Hi!
What can cause traffic in an L2 network to stop working after a number of bridge hops? I have a network that looks like this:
device <-ethernet-> hEX S- <-fiber/VLAN-> CRS106 <-wireless bridge1/VLAN-> RB960PGS <-wireless bridge2/VLAN-> managed switch <-ethernet-> router/gw to WAN
All devices can ping their two nearest neighbors without any problems. I can also ping with large packet size like 5k without problems, latency is fine even with 5k pings max 30ms.
Now if I try to ping the managed switch from my hEX S it will drop about 99% of all the packets. I see ICMP going out on the correct port on the RB960PGS but nothing back from the managed switch.
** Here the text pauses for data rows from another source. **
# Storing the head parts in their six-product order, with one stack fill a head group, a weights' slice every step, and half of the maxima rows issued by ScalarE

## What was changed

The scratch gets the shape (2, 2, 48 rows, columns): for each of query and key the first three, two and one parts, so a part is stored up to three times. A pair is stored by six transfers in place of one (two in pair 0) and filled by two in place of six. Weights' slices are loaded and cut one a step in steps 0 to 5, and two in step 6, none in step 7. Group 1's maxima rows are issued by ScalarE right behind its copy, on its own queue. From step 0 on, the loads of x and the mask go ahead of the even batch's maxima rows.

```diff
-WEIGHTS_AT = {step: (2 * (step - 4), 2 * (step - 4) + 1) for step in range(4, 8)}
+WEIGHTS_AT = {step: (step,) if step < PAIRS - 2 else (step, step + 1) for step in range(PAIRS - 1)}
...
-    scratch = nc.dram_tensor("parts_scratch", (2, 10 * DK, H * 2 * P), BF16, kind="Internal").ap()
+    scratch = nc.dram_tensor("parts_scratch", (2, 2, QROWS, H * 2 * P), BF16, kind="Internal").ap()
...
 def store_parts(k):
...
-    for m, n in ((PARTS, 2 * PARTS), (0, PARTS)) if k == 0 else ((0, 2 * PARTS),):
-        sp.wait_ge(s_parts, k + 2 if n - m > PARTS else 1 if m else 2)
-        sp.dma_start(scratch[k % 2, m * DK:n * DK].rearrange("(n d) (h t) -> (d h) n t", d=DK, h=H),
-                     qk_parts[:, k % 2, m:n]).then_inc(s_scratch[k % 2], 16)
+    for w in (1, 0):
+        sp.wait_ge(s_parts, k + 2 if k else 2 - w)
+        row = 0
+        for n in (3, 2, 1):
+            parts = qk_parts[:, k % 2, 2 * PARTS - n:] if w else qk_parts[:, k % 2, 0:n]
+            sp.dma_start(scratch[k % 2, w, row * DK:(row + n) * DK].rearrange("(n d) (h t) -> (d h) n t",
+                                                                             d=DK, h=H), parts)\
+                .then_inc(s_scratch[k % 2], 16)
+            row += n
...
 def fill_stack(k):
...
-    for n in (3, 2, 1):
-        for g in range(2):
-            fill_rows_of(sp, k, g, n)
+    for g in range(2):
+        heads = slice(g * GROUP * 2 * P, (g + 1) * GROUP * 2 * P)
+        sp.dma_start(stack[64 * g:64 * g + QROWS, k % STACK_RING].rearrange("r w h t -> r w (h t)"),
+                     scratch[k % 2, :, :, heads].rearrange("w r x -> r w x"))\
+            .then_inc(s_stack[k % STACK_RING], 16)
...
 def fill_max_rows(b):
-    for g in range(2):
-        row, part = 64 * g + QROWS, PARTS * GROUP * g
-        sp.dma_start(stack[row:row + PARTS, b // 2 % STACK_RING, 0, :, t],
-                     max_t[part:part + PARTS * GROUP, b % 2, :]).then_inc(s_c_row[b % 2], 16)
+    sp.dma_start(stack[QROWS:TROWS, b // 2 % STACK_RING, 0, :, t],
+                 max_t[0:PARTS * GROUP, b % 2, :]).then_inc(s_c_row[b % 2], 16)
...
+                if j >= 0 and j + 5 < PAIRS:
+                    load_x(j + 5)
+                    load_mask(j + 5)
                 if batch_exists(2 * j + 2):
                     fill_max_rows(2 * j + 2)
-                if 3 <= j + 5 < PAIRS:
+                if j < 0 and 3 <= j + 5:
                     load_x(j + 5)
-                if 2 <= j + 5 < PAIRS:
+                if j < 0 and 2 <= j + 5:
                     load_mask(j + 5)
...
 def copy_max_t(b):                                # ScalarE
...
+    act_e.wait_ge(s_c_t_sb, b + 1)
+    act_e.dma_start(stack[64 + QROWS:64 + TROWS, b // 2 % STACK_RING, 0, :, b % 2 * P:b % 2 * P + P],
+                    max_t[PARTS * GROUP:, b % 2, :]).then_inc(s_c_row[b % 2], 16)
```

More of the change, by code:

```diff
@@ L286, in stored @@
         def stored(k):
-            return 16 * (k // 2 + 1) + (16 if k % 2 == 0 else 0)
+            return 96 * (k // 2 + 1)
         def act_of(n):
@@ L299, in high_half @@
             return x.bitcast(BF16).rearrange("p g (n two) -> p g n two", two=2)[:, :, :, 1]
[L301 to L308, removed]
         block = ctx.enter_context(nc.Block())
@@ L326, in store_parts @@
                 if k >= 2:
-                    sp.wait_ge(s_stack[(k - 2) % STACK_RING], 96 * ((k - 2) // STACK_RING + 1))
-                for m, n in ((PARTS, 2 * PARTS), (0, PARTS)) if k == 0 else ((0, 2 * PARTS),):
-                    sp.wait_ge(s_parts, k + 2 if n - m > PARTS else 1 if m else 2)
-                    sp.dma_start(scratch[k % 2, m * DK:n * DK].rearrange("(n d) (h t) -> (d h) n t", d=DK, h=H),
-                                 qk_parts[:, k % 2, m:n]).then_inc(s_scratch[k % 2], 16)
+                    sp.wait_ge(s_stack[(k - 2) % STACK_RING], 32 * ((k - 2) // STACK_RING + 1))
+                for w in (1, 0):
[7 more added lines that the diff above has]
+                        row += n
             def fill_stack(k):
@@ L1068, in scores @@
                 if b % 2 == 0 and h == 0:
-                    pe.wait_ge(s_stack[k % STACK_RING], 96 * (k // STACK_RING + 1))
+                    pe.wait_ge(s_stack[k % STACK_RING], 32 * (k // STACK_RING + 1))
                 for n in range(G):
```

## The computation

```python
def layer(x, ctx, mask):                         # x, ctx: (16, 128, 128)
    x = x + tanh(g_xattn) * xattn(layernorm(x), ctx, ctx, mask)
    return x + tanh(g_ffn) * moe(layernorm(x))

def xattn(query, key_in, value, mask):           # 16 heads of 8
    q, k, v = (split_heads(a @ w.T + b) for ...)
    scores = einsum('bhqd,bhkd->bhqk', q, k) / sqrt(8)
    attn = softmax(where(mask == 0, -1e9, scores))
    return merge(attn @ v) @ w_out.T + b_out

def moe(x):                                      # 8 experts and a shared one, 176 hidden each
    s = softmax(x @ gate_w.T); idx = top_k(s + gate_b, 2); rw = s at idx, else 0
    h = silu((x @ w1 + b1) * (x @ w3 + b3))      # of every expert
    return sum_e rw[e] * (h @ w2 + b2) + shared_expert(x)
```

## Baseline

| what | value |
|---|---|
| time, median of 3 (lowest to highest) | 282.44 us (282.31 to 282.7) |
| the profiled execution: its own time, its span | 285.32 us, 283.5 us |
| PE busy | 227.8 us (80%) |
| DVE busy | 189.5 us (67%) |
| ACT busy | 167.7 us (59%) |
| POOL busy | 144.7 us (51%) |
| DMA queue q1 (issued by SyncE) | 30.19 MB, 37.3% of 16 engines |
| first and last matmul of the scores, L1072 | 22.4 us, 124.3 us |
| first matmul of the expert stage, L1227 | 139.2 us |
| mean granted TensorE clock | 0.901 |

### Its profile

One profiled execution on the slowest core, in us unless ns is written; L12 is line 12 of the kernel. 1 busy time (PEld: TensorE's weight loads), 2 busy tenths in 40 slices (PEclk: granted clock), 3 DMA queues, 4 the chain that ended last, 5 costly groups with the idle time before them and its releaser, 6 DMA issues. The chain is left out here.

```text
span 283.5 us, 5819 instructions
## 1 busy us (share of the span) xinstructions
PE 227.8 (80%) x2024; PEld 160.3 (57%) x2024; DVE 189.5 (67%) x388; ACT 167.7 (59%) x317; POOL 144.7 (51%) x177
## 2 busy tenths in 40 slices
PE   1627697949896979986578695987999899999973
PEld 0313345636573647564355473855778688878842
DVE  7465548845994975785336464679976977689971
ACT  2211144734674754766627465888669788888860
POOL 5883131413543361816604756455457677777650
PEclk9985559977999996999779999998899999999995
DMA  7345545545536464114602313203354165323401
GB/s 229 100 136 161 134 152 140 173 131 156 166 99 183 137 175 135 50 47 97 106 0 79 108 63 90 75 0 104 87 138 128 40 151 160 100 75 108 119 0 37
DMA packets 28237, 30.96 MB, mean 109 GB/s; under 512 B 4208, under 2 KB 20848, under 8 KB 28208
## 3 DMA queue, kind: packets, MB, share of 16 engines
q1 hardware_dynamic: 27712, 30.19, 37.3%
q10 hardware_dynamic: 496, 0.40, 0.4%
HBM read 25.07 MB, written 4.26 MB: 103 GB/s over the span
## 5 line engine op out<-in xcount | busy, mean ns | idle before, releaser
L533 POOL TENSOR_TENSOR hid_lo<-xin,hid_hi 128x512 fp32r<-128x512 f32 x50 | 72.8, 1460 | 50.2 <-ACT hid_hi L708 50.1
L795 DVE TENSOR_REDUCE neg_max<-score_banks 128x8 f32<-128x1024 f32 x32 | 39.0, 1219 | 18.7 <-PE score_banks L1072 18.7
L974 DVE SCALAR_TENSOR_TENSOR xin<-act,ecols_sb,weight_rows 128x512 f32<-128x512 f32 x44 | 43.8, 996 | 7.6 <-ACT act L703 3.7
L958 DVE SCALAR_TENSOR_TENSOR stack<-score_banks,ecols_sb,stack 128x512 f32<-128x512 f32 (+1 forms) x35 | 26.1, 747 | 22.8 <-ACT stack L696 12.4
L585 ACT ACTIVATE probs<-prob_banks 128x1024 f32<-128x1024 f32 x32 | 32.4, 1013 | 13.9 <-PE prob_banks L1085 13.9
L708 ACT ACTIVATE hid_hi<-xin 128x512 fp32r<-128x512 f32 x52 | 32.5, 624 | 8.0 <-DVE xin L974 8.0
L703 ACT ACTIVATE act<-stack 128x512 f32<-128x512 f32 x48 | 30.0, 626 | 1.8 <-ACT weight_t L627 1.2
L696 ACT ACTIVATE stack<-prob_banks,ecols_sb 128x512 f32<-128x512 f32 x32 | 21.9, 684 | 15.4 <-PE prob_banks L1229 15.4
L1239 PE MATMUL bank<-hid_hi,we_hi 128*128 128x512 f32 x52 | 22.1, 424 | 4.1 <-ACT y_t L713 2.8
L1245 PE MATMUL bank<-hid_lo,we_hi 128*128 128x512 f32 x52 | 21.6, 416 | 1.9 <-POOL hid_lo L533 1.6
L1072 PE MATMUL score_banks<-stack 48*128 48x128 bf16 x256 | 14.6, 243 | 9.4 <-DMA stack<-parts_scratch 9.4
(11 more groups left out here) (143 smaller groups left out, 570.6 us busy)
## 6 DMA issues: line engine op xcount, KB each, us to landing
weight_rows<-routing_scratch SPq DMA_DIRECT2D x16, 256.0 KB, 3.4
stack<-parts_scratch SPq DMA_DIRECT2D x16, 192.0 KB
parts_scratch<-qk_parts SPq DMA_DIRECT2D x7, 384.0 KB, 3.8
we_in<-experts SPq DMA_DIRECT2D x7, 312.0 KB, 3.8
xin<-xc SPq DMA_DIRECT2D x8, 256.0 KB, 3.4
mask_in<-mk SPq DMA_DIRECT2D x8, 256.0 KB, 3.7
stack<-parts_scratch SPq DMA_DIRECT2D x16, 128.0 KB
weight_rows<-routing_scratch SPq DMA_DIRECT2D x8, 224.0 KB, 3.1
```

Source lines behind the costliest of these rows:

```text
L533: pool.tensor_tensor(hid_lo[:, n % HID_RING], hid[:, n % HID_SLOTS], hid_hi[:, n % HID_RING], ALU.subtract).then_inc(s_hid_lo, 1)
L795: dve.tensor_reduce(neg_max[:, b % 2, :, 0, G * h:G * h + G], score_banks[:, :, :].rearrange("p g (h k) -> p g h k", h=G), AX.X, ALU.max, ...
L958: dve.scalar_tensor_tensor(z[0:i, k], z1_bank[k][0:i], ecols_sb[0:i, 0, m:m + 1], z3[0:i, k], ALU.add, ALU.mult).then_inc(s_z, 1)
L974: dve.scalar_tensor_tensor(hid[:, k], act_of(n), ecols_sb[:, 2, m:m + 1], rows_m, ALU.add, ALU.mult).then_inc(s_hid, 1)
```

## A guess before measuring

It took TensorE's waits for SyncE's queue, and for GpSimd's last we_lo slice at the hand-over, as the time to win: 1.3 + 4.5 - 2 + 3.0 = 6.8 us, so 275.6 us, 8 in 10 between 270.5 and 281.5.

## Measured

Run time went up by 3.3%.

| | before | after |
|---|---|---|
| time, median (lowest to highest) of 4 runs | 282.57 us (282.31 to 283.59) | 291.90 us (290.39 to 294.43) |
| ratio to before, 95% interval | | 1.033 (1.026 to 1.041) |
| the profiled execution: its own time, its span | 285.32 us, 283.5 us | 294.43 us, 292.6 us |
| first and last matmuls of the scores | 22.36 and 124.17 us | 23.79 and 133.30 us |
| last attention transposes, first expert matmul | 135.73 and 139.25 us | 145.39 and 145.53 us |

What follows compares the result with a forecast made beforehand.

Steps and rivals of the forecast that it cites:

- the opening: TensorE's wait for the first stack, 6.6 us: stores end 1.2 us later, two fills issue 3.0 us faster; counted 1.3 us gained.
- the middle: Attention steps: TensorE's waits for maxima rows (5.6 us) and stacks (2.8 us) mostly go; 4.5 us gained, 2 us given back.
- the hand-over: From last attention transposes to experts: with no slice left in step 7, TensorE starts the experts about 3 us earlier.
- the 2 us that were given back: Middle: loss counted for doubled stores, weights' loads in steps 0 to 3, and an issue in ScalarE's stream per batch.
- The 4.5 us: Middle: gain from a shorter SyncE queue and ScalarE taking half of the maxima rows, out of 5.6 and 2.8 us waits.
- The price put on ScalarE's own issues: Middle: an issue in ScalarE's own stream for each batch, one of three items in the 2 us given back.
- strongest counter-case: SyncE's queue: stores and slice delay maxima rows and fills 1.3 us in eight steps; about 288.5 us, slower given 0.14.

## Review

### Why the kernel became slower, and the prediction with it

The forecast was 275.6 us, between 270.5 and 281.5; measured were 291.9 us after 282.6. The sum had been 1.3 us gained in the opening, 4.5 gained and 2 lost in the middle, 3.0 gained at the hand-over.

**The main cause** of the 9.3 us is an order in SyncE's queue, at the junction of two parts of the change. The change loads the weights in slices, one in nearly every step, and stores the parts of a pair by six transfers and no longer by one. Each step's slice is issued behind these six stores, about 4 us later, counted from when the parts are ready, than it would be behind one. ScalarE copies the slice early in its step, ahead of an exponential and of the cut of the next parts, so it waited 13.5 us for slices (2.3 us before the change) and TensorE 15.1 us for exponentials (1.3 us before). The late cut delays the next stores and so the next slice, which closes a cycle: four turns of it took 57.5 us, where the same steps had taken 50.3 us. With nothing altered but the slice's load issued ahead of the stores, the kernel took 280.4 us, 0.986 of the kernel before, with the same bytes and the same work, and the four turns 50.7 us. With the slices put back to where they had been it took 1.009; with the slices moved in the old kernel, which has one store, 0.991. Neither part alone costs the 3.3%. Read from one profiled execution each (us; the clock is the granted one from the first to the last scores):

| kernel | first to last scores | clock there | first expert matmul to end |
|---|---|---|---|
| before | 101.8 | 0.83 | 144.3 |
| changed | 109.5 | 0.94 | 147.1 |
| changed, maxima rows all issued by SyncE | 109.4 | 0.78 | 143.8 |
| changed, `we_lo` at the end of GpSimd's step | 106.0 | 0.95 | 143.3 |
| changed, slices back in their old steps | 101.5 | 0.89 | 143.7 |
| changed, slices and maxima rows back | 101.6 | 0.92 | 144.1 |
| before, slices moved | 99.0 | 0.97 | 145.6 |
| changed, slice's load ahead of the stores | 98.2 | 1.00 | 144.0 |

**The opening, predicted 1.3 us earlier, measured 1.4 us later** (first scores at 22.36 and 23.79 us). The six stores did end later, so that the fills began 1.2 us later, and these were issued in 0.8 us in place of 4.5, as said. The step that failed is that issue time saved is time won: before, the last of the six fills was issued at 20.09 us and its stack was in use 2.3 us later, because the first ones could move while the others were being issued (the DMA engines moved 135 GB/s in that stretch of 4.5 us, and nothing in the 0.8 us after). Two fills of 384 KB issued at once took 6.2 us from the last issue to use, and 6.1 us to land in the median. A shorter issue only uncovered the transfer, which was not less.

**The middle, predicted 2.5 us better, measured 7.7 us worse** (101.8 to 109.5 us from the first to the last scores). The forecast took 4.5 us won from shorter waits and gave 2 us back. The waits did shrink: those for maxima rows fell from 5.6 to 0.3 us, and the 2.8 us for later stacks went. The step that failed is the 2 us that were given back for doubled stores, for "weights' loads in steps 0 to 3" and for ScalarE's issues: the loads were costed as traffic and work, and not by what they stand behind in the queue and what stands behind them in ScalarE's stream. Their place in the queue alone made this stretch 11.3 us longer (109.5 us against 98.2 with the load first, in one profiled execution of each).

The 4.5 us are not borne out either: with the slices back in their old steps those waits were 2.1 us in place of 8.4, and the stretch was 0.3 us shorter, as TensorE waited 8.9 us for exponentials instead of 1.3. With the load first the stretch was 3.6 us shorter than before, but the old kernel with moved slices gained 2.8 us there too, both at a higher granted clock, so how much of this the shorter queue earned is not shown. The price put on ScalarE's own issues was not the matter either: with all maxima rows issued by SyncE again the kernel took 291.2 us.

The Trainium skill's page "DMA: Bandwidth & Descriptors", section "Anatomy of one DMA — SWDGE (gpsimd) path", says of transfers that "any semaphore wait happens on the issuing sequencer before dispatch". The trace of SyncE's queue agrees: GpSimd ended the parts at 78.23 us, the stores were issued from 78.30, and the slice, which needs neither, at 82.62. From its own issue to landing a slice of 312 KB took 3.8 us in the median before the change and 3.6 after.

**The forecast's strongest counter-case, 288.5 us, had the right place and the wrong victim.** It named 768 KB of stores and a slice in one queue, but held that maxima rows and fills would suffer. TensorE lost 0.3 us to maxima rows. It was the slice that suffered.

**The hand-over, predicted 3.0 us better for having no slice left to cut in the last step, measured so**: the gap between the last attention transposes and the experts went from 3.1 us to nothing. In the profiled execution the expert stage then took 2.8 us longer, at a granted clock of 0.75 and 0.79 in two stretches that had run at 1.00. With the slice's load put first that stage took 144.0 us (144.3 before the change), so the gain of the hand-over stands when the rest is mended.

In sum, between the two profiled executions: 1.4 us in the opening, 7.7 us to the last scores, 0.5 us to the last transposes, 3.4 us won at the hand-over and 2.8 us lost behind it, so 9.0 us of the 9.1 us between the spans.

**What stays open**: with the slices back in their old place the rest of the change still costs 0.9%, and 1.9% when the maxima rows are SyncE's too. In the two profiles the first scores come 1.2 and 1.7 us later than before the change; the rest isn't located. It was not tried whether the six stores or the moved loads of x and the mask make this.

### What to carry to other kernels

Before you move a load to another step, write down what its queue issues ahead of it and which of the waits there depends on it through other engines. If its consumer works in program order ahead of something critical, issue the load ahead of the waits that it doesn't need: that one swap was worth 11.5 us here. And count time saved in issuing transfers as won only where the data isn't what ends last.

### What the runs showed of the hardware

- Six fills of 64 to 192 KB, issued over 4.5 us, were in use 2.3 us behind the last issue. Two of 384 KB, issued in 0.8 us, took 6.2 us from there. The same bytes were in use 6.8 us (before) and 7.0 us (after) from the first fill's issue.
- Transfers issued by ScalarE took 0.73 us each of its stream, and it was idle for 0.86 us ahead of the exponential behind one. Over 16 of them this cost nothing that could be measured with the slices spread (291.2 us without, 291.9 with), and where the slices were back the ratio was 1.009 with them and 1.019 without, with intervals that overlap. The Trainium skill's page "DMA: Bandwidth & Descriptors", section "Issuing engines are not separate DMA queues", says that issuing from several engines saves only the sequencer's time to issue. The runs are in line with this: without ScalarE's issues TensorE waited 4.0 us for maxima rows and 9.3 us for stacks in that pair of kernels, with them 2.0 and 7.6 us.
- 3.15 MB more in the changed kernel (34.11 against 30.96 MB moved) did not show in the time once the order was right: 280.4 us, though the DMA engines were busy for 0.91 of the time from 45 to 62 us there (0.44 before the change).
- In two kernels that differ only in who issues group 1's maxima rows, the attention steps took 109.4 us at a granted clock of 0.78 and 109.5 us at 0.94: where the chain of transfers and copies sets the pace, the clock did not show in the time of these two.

While at the same time I can have the CRS106 ping the managed switch without any problems. I also tried to ping from the managed switch and it works fine to the CRS106 but the hEX S is hard to reach. I have no clue at all what can cause this, it feels a bit unsteady too and not completely consequent, it can work better for a short time and then back to drop almost all pings. But I never have and problems with the two nearest devices in any combination.
I don’t have a clue where to start looking
It is like if the signals were analog and traveled too far and amplified to many times to be interpreted anymore… But I know, that is not how digital signals work so that is not the answer:)
Start with the configurations of each of the devices. Export and post each configuration and post them here so we have a clue what you have done to break it.
To export and paste your configuration (and I’m assuming you are using WebFig or Winbox), open a terminal window, and type (without the quotes) “/export hide-sensitive file=any-filename-you-wish”. Then open the files section and right click on the filename you created and select download in order to download the file to your computer. It will be a text file with whatever name you saved to with an extension of .rsc. Suggest you then open the .rsc file in your favorite text editor and redact any sensitive information. Then in your message here, click the code display icon in the toolbar above the text entry (the code display icon is the 7th one from the left and looks like a square with a blob in the middle). Then paste the text from the file in between the two code words in brackets.
Hi!
I can sure try to “clean” the configs and post here but I thought I just try to get som hints first what I should look closer at
Using UBNT gigabeams and airmax 5AC for bridges, maybe not my favorites but UBNT was selected by our IT department long before I got involved hehe.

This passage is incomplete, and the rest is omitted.